SEP-2577 deprecates three features: roots, sampling, and logging. The important word is deprecated, not removed. All three continue working in every spec version published within 12 months of July 28, 2026 — that runway takes you to mid-2027 at minimum. Migration paths exist for each:

  • Roots — pass workspace paths as tool parameters or resource URIs
  • Sampling — call the LLM API directly from your server code
  • Logging — write to stderr or ship to OpenTelemetry

Do not rip these out when the final spec drops in July. Follow your SDK’s migration timeline. For the TypeScript SDK — 66 million npm downloads, 27,000+ dependent packages — that migration will be well-documented and gradual.

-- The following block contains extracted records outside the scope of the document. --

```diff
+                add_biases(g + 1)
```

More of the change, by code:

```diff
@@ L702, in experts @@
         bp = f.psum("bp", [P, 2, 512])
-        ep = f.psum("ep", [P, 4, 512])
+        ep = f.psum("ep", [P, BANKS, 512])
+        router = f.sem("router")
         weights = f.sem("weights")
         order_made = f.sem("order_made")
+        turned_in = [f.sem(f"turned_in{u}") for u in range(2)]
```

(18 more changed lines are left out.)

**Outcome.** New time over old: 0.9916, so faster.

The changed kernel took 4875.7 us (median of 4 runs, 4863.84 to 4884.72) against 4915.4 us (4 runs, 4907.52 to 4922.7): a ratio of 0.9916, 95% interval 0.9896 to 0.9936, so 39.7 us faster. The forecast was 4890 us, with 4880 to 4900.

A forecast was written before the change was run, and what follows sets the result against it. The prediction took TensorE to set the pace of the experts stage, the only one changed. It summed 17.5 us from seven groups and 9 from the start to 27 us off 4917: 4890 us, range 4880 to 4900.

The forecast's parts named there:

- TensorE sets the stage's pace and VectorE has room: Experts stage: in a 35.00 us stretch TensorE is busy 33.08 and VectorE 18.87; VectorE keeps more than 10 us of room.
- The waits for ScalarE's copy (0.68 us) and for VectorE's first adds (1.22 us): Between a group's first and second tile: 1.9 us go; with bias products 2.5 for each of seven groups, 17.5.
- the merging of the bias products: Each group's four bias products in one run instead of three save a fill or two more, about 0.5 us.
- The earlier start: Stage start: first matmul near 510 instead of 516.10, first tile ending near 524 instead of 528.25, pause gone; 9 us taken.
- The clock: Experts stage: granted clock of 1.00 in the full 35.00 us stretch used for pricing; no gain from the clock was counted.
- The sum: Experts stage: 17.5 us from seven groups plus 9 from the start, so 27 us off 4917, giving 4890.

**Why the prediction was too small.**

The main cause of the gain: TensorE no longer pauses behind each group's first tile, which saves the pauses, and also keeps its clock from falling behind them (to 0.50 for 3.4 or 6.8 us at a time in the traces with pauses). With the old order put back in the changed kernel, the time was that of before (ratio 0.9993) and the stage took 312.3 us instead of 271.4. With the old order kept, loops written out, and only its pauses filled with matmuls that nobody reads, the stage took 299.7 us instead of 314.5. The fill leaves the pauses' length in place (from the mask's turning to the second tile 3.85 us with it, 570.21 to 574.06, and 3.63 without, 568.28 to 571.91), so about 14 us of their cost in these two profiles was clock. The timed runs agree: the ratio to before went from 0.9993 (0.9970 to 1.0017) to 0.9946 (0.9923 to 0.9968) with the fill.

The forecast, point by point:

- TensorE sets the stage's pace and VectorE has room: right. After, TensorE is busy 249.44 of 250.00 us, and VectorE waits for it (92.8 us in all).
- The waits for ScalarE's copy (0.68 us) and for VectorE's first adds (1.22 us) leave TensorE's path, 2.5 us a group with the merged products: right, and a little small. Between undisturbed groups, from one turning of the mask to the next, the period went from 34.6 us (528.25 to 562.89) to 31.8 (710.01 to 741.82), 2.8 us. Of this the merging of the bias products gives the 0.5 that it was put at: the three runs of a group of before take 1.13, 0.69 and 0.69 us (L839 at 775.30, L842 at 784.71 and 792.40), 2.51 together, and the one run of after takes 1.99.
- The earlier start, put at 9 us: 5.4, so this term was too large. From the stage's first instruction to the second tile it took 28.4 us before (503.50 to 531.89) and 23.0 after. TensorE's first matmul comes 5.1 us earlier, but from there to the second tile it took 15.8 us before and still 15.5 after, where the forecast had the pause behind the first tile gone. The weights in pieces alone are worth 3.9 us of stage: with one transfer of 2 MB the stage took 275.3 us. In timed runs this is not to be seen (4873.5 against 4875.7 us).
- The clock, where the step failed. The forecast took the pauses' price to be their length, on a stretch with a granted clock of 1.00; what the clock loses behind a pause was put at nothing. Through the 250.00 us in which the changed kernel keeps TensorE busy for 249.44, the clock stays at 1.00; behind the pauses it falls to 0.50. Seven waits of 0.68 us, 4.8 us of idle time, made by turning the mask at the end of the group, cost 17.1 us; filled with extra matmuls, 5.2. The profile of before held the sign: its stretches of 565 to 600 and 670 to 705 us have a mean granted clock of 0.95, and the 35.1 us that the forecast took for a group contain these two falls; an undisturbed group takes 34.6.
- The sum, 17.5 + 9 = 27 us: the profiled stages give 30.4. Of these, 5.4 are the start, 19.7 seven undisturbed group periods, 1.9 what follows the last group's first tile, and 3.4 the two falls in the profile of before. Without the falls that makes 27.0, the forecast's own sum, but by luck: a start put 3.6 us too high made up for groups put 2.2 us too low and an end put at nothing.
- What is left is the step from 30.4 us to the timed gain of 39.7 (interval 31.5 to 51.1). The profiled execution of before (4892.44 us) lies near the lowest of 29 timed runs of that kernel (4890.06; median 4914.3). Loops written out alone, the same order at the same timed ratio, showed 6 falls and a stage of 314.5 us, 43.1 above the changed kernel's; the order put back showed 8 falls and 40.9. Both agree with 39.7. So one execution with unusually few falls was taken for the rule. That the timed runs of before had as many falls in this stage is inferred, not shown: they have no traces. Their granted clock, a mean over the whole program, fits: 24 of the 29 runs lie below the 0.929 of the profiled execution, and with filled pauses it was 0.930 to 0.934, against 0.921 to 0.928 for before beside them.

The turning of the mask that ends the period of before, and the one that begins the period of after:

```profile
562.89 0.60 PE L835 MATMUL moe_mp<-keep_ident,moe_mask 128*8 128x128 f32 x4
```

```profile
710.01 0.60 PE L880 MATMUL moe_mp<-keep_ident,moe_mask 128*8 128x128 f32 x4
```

What Is New (and Additive)

The RC does not only remove things. The Extensions framework lands with this release: extensions get reverse-DNS IDs, live in dedicated ext-* repositories, and are negotiated through a standard capabilities map. Two extensions ship with the spec itself.

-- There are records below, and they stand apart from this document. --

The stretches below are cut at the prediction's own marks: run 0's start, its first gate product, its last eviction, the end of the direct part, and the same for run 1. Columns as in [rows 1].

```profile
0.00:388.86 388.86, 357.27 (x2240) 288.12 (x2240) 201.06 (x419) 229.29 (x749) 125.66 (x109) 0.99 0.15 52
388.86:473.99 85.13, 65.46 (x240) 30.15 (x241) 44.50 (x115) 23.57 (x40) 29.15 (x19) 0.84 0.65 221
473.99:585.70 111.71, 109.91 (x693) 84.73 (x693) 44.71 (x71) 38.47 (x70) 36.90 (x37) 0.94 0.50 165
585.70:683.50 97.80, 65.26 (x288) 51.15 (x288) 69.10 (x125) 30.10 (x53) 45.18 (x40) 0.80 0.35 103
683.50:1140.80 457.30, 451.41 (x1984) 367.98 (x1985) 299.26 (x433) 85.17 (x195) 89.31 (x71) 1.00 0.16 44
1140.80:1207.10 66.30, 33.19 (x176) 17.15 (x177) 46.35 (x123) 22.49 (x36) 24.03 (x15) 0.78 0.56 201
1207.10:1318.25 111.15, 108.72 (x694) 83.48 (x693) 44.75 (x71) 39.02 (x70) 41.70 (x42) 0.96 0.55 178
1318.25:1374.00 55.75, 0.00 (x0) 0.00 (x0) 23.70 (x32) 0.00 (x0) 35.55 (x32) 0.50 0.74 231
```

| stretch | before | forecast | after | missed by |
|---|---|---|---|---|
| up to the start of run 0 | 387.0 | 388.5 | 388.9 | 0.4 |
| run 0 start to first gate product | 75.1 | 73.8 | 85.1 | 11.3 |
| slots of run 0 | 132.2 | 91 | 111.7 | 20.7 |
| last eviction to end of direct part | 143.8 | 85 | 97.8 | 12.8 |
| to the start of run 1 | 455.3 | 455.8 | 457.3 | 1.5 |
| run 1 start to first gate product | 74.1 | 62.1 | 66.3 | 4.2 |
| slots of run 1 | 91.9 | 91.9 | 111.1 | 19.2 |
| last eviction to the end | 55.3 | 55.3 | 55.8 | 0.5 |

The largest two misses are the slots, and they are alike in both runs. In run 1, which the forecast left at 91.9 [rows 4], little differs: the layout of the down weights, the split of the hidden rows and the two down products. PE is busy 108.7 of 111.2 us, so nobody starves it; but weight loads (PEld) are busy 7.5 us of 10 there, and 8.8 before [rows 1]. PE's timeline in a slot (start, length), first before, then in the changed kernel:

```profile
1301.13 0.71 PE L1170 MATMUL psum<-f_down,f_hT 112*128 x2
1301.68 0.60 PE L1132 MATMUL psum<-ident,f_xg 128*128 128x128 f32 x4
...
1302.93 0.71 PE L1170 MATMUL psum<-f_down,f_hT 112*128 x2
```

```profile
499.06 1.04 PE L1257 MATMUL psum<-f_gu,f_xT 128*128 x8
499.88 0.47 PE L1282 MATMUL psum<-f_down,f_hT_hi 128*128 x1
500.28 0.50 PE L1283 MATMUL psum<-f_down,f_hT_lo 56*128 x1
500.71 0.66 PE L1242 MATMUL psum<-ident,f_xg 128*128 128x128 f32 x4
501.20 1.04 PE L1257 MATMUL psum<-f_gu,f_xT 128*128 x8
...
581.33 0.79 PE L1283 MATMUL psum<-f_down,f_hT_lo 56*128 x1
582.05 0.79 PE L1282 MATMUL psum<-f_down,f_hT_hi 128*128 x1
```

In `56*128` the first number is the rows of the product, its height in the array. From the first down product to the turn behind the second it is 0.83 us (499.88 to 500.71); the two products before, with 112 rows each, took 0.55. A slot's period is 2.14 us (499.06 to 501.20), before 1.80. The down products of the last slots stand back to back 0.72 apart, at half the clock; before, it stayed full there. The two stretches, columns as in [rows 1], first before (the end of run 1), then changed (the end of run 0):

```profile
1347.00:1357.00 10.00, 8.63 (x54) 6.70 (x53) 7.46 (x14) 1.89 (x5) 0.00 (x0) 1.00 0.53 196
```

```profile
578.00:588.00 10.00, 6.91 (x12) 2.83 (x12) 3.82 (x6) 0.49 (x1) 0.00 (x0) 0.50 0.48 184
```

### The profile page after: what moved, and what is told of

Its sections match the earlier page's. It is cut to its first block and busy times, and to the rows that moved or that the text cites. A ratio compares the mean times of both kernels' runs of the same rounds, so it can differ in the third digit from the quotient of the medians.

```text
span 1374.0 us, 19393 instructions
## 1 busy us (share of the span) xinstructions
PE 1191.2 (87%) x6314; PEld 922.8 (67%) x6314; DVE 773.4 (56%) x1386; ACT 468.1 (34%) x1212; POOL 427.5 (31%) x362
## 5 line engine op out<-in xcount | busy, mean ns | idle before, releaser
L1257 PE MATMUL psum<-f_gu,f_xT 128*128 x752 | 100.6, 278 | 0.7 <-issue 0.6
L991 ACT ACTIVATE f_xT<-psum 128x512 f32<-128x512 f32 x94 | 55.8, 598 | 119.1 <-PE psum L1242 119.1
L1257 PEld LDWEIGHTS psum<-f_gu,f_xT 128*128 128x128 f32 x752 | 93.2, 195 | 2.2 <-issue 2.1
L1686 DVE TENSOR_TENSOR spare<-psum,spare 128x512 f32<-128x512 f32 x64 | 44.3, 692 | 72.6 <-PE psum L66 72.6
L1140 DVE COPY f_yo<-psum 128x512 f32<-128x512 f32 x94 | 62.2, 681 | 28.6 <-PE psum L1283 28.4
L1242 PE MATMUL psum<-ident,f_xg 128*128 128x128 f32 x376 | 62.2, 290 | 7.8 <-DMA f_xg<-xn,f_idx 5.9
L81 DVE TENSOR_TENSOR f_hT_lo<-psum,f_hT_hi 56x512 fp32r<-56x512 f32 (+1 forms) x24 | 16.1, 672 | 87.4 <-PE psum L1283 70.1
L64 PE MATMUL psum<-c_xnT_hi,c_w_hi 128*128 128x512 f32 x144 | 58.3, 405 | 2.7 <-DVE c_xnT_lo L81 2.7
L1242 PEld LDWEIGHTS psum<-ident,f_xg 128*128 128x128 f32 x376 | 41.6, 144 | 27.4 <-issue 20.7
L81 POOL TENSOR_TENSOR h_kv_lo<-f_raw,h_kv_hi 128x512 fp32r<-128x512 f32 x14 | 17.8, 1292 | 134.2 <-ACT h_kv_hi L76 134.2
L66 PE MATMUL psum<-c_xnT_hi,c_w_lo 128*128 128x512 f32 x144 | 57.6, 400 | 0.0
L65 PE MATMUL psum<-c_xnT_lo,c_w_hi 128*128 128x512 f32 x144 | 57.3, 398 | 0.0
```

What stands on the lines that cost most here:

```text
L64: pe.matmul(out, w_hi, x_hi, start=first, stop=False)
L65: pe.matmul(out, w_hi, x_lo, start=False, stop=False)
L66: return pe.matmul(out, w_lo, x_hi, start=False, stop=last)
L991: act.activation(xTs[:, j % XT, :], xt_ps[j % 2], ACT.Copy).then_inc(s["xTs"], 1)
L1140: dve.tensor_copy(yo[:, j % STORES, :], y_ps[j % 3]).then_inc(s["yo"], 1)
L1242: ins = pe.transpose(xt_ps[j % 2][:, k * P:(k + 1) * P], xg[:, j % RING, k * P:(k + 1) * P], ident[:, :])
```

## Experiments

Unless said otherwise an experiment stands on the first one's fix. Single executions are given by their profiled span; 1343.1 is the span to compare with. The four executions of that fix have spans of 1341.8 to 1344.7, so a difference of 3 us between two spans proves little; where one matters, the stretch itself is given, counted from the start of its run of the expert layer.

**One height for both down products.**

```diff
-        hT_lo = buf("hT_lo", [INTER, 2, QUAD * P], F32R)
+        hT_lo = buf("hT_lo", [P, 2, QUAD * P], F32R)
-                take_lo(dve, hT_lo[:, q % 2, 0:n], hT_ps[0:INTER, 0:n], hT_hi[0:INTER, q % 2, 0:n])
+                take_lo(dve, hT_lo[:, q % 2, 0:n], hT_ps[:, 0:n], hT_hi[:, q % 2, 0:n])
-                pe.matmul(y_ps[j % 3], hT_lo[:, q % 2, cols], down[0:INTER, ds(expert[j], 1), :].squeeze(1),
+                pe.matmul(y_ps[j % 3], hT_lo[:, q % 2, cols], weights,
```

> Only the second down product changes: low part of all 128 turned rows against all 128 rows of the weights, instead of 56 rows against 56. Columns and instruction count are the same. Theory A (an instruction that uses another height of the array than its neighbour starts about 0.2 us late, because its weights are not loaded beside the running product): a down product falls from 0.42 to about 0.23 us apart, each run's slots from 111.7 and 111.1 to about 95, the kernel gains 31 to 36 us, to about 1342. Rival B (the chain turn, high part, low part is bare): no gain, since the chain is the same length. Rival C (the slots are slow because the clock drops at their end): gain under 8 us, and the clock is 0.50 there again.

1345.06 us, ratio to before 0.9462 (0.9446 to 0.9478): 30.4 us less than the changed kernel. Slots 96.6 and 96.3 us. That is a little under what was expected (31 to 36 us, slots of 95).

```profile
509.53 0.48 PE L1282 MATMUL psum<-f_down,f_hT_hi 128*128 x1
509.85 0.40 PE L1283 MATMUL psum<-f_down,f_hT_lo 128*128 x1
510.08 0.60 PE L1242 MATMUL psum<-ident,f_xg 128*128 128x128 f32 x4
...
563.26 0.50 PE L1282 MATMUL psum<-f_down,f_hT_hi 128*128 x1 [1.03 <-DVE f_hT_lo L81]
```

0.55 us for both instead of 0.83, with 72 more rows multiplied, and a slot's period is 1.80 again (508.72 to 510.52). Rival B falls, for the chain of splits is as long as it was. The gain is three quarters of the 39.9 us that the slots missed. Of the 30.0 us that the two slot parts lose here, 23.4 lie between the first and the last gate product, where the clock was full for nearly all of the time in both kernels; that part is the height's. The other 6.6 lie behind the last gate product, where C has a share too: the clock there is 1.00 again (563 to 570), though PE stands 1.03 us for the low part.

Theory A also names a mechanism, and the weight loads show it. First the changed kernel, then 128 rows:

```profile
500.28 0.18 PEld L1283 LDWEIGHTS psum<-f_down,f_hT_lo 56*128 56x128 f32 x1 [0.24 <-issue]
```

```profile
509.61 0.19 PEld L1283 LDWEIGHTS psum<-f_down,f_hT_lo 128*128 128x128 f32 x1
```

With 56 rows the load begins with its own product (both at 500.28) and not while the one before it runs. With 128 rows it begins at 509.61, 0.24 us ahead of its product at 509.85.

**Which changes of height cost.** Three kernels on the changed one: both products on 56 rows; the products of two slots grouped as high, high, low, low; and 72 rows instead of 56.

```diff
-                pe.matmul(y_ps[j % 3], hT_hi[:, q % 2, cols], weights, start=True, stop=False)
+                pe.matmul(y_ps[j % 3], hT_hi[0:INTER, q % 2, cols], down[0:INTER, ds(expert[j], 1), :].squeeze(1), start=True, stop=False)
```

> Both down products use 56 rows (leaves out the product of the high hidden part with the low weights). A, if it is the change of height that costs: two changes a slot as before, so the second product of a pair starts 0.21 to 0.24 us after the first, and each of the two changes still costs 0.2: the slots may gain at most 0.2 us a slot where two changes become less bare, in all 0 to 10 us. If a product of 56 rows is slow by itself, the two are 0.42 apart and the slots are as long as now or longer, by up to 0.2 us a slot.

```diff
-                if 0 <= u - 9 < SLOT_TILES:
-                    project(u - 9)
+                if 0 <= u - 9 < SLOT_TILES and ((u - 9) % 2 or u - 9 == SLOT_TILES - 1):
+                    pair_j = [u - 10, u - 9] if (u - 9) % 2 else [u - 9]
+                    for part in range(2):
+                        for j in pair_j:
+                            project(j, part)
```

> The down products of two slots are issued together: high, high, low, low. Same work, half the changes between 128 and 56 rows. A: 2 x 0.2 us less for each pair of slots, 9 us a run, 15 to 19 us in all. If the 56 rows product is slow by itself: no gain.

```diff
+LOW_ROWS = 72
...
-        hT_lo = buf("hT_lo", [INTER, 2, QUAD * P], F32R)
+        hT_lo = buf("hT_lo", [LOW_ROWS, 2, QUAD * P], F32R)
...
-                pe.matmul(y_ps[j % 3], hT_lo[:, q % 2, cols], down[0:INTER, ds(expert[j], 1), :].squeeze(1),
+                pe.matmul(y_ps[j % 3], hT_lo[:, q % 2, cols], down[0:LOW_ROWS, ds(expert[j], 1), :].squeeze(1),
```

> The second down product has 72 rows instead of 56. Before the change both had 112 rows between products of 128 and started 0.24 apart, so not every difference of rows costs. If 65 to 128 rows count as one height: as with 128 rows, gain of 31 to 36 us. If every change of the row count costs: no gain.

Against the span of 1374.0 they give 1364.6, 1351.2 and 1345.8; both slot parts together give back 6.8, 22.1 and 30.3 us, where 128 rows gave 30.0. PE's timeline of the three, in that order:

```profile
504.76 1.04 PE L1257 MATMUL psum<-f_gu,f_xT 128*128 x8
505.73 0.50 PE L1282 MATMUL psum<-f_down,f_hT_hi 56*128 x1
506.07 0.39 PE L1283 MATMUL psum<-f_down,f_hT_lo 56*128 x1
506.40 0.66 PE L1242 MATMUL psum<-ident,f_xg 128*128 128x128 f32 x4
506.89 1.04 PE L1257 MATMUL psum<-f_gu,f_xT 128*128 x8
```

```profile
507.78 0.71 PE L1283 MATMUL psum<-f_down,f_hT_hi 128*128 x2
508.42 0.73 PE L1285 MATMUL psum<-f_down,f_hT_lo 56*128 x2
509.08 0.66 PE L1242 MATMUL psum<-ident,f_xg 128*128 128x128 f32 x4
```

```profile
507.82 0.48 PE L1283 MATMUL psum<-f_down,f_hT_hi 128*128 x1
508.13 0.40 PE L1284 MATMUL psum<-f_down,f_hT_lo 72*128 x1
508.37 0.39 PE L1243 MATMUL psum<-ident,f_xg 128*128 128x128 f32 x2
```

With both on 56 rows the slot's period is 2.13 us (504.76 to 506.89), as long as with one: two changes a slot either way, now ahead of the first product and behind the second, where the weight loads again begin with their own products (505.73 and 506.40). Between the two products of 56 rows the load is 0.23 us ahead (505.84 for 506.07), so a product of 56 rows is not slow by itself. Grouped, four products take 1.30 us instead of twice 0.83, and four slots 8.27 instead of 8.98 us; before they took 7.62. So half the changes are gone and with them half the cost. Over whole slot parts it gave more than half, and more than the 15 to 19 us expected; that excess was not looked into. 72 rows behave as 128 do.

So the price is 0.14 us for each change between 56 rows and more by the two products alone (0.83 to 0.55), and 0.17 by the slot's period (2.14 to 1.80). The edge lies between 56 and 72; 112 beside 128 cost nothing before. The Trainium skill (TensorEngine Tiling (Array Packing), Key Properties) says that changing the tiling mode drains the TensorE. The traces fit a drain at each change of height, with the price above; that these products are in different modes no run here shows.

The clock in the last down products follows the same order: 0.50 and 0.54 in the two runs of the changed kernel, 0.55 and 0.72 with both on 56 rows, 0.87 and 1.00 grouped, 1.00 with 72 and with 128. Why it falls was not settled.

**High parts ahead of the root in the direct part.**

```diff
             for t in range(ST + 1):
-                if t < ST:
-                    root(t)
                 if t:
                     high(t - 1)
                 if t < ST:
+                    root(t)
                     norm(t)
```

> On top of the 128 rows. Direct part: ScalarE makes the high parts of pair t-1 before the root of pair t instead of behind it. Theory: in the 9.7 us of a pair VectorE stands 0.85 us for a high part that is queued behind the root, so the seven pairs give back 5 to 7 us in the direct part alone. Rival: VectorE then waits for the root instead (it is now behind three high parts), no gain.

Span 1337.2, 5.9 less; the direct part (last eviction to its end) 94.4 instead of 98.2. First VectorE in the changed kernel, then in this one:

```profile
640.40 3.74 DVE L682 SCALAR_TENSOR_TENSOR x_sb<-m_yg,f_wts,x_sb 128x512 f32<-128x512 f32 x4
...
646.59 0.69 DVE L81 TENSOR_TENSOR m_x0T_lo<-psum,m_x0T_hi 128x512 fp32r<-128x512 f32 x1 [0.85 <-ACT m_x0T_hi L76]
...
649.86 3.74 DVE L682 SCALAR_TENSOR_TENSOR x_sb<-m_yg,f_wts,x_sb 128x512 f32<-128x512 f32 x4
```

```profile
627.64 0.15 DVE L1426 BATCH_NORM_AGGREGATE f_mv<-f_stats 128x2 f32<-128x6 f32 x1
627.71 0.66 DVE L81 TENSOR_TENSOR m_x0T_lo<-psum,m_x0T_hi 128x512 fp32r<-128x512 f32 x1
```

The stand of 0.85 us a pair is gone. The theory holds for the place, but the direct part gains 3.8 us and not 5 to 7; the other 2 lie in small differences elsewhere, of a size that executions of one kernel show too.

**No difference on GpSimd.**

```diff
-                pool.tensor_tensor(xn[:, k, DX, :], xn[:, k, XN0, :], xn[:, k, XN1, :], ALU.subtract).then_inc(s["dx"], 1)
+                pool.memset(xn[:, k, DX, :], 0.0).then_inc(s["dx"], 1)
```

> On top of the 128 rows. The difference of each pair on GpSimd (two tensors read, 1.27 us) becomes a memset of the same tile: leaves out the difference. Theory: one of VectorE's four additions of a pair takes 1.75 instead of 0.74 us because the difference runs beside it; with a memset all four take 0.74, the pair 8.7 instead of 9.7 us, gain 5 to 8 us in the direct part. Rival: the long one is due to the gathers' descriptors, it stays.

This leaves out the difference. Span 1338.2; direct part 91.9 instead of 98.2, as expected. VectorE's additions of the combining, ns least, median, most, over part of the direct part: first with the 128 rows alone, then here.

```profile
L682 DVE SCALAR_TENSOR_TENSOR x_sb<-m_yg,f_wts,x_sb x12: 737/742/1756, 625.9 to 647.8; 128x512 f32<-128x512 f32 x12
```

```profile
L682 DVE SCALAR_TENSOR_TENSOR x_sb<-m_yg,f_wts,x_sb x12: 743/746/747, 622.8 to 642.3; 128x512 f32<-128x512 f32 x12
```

The Tasks extension reshapes long-running operations for the stateless model. A tools/call can now return a task handle instead of a result. The client drives the task lifecycle with tasks/get, tasks/update, and tasks/cancel. No persistent connection required. This is how you build agents that kick off multi-minute operations without holding a socket open.

MCP Apps (SEP-1865) lets servers ship sandboxed HTML interfaces that hosts render in an iframe. Tools declare their UI templates ahead of time so hosts can prefetch and security-review them before anything runs. Every UI-initiated action goes through the same JSON-RPC audit path as a direct tool call — server-authored UIs embedded in AI clients, no separate frontend deployment required.

Authorization Gets Real

Six SEPs in this RC align MCP’s authorization model with OAuth 2.1 and OpenID Connect. The most immediate action item is iss parameter validation per RFC 9207: future clients will reject authorization responses that omit iss, so if your authorization server does not supply it today, start there. Clients also now declare application_type during Dynamic Client Registration, which fixes the persistent problem where an auth server defaults a desktop or CLI client to “web” and rejects its localhost redirect URI.

For the first time, MCP has a formal deprecation policy: a minimum 12-month window between deprecation and removal, guaranteed by SEP-2596. Enterprise teams can finally plan migrations without guessing when the protocol will change under them.

What to Do This Week

The December 2025 transport future post previewed all of this; the RC is the delivery. For most teams, the action items are straightforward:

  1. Read the full RC announcement and identify which features you use that are changing
  2. Check your SDK release notes — Tier 1 SDKs have the 10-week window to ship support
  3. Audit your transport code for the initialize handshake and Mcp-Session-Id usage
  4. Start supplying the iss parameter in authorization responses if you are not already
  5. Leave roots, sampling, and logging alone until your SDK guides you through the migration

The stateless change is good engineering. Load balancer pain was real, and the architectural fix is the right call. The ten-week SDK window exists so that by July 28, your SDK does the heavy lifting — not you.